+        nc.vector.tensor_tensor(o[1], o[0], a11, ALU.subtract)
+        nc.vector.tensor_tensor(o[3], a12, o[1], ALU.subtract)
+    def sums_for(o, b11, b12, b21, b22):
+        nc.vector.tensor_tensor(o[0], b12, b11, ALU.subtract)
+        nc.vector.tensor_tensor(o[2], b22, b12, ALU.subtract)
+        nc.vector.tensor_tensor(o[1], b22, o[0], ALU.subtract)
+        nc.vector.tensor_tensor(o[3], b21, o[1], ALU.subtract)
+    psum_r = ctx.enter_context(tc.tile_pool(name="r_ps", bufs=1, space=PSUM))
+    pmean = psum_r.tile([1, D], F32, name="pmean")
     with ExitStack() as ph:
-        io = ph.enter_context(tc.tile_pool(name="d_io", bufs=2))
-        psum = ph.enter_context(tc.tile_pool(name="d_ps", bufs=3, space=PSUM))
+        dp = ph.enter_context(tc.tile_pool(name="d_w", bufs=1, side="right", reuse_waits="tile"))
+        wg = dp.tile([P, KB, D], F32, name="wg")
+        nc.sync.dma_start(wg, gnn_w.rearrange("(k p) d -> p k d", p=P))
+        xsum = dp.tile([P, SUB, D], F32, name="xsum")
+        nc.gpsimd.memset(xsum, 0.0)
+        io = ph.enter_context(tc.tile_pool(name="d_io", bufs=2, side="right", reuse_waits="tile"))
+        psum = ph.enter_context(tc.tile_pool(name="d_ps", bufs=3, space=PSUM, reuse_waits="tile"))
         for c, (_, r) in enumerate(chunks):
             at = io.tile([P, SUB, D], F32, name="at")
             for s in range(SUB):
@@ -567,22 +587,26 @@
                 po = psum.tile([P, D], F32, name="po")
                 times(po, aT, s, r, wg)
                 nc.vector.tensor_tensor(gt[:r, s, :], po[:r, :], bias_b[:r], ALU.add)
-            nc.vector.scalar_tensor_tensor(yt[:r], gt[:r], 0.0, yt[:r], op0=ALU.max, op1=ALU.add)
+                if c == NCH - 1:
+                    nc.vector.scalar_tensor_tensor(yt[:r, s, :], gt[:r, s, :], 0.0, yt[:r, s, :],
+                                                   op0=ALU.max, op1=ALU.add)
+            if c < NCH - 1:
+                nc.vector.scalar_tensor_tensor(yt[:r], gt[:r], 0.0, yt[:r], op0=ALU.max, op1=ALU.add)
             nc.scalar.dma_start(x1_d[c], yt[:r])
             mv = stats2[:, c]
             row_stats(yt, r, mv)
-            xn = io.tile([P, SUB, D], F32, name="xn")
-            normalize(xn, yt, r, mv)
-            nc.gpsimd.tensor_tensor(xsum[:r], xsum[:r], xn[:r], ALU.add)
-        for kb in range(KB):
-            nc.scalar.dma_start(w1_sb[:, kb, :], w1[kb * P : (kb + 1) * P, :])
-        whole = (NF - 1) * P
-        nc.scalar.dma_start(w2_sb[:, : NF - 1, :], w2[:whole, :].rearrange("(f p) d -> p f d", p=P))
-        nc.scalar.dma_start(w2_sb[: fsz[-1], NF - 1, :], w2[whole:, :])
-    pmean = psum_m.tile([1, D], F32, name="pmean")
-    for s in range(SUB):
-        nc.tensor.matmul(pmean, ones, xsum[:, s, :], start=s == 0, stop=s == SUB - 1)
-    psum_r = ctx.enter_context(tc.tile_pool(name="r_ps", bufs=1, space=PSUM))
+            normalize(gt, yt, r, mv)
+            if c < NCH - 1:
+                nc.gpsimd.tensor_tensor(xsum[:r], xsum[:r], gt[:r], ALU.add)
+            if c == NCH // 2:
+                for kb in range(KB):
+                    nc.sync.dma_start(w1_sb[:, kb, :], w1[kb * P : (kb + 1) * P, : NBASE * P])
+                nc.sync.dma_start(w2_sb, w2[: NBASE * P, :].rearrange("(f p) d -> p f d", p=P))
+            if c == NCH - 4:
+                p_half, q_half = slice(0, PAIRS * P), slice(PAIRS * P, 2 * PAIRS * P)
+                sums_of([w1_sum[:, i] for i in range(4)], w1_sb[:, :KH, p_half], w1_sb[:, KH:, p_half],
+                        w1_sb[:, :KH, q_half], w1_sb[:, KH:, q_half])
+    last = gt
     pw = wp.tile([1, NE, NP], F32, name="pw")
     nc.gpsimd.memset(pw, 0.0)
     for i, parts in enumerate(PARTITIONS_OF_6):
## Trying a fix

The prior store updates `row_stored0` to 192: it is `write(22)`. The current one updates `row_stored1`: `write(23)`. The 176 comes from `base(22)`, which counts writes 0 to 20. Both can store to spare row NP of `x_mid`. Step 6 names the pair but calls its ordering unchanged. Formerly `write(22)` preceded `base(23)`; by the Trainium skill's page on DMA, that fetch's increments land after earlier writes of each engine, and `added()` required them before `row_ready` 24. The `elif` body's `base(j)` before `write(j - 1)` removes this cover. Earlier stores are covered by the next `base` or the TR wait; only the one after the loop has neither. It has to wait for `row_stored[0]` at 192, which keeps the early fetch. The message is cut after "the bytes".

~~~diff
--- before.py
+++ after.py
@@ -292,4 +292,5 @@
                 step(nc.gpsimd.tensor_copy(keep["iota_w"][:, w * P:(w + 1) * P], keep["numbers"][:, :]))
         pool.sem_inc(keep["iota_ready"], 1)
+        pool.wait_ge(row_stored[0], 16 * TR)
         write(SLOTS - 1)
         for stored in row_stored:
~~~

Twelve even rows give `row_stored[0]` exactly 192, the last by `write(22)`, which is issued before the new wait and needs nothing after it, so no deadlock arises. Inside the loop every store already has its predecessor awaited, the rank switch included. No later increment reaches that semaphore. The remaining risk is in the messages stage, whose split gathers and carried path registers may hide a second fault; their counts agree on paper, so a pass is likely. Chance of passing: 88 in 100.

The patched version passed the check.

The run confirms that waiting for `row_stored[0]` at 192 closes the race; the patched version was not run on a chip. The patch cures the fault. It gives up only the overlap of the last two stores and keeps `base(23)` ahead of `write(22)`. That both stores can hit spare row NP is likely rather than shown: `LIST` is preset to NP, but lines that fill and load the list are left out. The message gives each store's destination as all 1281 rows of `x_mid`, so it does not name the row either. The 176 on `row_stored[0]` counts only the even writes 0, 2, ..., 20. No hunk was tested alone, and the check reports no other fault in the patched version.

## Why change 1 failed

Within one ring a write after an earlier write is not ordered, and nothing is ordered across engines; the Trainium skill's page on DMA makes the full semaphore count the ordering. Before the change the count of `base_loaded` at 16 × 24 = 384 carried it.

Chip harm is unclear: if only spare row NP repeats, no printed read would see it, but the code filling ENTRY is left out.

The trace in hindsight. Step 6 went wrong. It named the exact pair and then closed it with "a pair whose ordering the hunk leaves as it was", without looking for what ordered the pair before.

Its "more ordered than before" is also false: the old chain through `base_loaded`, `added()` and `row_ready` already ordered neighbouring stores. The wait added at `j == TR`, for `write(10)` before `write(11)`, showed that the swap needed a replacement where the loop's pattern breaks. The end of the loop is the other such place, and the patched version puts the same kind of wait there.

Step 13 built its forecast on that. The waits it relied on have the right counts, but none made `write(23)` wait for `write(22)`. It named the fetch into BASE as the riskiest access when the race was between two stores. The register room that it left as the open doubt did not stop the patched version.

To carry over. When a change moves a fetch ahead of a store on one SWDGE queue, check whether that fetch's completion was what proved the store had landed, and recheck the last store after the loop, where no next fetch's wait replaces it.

________

Across the data, pull every line containing the string "named".

The trace in hindsight. Step 6 went wrong. It named the exact pair and then closed it with "a pair whose ordering the hunk leaves as it was", without looking for what ordered the pair before.
Step 13 built its forecast on that. The waits it relied on have the right counts, but none made `write(23)` wait for `write(22)`. It named the fetch into BASE as the riskiest access when the race was between two stores. The register room that it left as the open doubt did not stop the patched version.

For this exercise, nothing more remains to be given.